In revision control systems, a monorepo ("mono" from Greek μόνος, mónos, 'single, alone' and "repo" short for repository) is a software development strategy where code for many projects is stored in the same repository. As of 2017, various forms of this software engineering practice were over two decades old, but the general concept had only recently been named.[1] Many attempts have been made to differentiate between monolithic applications and other, newer forms of monorepos. [2][3][4]
Google,[5] Facebook,[6] Microsoft,[7] Uber,[8] Airbnb and Twitter[9] all employ very large monorepos with varying strategies to scale build systems and version control software with a large volume of code and daily changes.
Advantages
There are a number of potential advantages to a monorepo over individual repositories:[5][10]
- Ease of code reuse – Similar functionality or communication protocols can be abstracted into shared libraries and directly included by projects, without the need of a dependency package manager.
- Simplified dependency management – In a multiple repository environment where multiple projects depend on a third-party dependency, that dependency might be downloaded or built multiple times. In a monorepo the build can be easily optimized, as referenced dependencies all exist in the same codebase.
- Atomic commits – When projects that work together are contained in separate repositories, releases need to sync which versions of one project work with the other. And in large enough projects, managing compatible versions between dependencies can become dependency hell.[8] In a monorepo this problem can be negated, since developers may change multiple projects atomically.[11]
- Large-scale code refactoring – Since developers have access to the entire project, refactors can ensure that every piece of the project continues to function after a refactor.
- Collaboration across teams – In a monorepo that uses source dependencies (dependencies that are compiled from source),[9] teams can improve projects being worked on by other teams. This leads to flexible code ownership.

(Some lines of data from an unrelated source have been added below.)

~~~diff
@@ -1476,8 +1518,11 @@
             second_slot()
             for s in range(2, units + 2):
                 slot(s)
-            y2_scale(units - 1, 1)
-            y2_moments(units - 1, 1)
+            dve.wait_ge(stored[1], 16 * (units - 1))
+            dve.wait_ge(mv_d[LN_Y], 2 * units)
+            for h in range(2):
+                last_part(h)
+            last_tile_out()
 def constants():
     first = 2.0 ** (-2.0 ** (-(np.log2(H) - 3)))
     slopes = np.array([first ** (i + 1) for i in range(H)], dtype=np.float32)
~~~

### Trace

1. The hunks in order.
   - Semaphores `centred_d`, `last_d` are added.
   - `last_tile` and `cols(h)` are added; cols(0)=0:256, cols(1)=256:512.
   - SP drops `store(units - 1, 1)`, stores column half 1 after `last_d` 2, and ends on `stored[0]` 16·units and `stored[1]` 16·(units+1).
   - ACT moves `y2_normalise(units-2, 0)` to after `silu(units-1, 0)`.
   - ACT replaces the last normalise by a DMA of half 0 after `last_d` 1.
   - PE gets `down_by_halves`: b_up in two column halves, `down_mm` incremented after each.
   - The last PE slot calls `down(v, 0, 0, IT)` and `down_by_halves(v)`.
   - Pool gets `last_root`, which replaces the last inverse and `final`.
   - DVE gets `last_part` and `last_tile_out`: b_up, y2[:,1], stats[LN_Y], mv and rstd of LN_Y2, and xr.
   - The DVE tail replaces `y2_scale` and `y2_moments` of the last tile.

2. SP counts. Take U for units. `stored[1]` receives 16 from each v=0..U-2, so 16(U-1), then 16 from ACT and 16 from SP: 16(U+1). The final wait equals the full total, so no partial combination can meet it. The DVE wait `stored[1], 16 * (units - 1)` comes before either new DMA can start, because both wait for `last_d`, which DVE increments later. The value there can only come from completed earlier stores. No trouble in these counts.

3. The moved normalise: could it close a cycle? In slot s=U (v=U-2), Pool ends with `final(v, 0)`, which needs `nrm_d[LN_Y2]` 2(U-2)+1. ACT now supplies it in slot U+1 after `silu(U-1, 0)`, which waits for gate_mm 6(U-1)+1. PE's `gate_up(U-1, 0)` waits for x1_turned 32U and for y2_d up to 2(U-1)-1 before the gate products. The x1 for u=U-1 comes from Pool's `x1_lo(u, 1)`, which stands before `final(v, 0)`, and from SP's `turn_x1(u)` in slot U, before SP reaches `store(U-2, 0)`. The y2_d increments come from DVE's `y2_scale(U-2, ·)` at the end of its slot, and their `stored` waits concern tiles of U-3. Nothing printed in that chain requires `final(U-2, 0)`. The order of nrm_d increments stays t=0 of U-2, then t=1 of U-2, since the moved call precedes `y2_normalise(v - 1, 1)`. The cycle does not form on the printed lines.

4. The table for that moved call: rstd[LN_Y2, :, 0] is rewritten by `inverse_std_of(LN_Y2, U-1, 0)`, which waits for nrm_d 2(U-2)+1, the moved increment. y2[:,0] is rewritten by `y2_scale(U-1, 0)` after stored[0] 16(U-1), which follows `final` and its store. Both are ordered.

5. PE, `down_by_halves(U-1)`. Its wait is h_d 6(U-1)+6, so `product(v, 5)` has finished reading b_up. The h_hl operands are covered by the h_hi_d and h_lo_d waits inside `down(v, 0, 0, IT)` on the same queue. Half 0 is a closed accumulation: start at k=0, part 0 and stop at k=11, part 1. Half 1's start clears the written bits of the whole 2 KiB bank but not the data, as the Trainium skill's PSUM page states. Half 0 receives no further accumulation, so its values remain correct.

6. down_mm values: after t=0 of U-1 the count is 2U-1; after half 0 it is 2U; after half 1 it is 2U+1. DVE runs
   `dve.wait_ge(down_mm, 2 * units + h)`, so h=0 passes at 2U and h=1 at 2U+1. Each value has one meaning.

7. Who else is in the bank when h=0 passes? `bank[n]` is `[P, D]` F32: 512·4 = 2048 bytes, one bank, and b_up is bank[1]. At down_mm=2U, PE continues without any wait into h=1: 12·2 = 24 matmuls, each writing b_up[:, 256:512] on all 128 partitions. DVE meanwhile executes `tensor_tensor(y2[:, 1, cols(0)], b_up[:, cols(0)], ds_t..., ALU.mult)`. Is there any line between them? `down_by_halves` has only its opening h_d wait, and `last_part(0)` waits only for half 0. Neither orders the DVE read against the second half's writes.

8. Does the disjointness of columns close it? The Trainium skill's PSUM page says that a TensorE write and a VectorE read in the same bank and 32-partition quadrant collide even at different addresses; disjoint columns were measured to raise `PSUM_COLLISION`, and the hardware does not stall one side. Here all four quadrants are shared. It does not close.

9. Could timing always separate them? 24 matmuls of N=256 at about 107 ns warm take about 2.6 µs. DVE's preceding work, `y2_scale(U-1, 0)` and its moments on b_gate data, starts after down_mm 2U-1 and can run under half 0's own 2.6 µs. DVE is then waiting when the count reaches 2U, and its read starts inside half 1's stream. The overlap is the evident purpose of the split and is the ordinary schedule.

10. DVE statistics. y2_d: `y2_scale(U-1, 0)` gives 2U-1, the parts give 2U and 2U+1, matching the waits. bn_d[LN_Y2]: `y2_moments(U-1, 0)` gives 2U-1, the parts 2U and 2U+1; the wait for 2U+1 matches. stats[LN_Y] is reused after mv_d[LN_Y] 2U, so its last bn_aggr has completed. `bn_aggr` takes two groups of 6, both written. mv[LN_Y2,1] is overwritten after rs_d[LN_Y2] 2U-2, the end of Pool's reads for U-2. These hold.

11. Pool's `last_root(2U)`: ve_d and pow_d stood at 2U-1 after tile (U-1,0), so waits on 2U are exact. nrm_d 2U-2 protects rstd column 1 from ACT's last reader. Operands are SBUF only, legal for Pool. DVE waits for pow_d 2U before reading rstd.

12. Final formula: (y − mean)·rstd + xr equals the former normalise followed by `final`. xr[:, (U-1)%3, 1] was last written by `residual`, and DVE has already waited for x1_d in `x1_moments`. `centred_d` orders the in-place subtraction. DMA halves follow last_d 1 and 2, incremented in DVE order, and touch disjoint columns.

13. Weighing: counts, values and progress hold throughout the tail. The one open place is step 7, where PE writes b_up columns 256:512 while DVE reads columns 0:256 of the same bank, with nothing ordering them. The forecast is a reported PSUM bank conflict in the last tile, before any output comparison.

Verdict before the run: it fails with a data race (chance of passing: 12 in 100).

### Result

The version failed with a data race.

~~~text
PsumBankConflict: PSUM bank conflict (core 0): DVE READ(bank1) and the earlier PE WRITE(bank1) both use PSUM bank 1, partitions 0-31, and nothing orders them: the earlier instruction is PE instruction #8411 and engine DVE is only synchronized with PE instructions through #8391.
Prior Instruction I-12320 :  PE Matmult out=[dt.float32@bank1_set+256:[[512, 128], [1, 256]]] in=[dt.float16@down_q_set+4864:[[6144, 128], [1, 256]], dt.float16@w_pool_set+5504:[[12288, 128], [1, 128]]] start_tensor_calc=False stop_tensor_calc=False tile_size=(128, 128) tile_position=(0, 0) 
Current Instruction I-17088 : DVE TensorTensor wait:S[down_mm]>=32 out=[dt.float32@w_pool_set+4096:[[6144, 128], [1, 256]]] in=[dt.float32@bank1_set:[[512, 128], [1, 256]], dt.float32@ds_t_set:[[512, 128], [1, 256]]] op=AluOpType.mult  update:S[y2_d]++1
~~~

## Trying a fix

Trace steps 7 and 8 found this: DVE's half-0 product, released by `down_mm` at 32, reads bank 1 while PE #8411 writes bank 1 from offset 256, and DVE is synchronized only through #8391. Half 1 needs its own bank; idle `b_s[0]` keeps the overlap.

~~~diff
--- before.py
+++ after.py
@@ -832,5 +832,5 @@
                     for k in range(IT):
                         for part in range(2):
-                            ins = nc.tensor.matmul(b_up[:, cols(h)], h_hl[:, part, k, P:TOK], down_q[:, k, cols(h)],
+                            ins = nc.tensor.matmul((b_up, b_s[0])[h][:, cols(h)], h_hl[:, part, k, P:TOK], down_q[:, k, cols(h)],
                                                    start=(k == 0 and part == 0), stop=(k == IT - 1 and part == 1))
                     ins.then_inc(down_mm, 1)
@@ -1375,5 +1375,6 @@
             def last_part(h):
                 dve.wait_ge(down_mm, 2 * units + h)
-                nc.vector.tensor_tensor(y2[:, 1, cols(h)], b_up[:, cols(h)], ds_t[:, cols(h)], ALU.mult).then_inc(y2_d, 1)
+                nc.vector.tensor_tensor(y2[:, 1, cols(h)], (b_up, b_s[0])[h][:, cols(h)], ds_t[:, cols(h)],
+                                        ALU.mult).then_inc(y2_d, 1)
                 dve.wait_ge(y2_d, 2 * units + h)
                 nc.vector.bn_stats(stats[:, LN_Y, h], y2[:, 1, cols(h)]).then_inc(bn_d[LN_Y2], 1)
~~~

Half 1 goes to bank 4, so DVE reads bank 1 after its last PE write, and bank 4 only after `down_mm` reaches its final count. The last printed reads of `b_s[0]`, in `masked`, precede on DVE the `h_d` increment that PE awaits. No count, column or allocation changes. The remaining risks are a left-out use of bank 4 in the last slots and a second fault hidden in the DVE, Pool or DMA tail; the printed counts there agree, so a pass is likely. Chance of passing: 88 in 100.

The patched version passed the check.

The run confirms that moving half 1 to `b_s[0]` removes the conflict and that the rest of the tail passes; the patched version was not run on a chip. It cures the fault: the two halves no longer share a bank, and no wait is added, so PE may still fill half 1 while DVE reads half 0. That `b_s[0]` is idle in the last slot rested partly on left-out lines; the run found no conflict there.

Limitations and disadvantages
- Loss of version information – Although not required, some monorepo builds use one version number across all projects in the repository. This leads to a loss of per-project semantic versioning.[12]
- Lack of per-project access control – With split repositories, access to a repository can be granted based upon need. A monorepo allows read access to all software in the project, possibly presenting new security issues.[13]
Note that there are versioning systems in which this limitation is not an issue. For example, when Subversion is used, it's possible to download any part of the repo (even a single directory), and path-based authorization can be used to restrict access to certain parts of a repository. Likewise almost all versioning systems do not require a download of the whole repository [14][15] [16], such that a download size or disk space used is not in principle not different from multiple repos
Scalability challenges
Companies with large projects have come across hurdles with monorepos, specifically concerning build tools and version control systems.[6] Google's monorepo, speculated to be the largest in the world, meets the classification of an ultra-large-scale system[5] and must handle tens of thousands of contributions every day in a repository over 80 terabytes large.[17]
Scaling version control software
Companies using or switching to existing version control software found that software could not efficiently handle the amount of data required for a large monorepo. Facebook and Microsoft chose to contribute to or fork existing version control software Mercurial and Git respectively, while Google eventually created their own version control system.
For more than ten years, Google had relied on Perforce hosted on a single machine. In 2005 Google's build servers could get locked up to 10 minutes at a time. Google improved this to 30 seconds–1 minute in 2010.[18] Due to scaling issues, Google eventually developed its own in-house distributed version control system dubbed Piper.[5]
Facebook ran into performance issues with the version control system Mercurial and made upstream contributions to the client,[19] and in January 2014 made it faster than a competing solution in Git.[20]
In March 2014 Microsoft announced that it switched over to using Git for its monorepo.[21][7] In the transition, Microsoft made substantial upstream contributions to the Git client to remove unnecessary file access and improve handling of large files with Virtual File System for Git.[22]
Scaling build software
Few build tools work well in a monorepo,[9] and flows where builds and continuous integration testing of the entire repository are performed upon check-in will cause performance problems.[12][13] Directed graph builds systems like Buck, Bazel, Pants and Please solve this by compartmentalizing builds and tests to the active area of development.[1]
Twitter began development of Pants in 2011, as both Facebook's Buck and Google's Bazel were closed-source at the time.[23] Twitter open-sourced Pants in 2012 under the Apache 2.0 License.[24]
Please, a Go-based build system, was developed in 2016 by Thought Machine who was also inspired by Google's Bazel and dissatisfied with Facebook's Buck.[25]
Bazel, Buck, Pants and Please all use the same Starlark (formerly Skylark) build language, a domain-specific language based on Python.
Some specialized monorepo build tools, such as Lerna, solve fetching of duplicate dependencies, but lack any directed graph capabilities.[13]
Bit, an open-source monorepo management and built tool introduced in 2018, solve graph-based builds and dependency resolution for multi-component projects.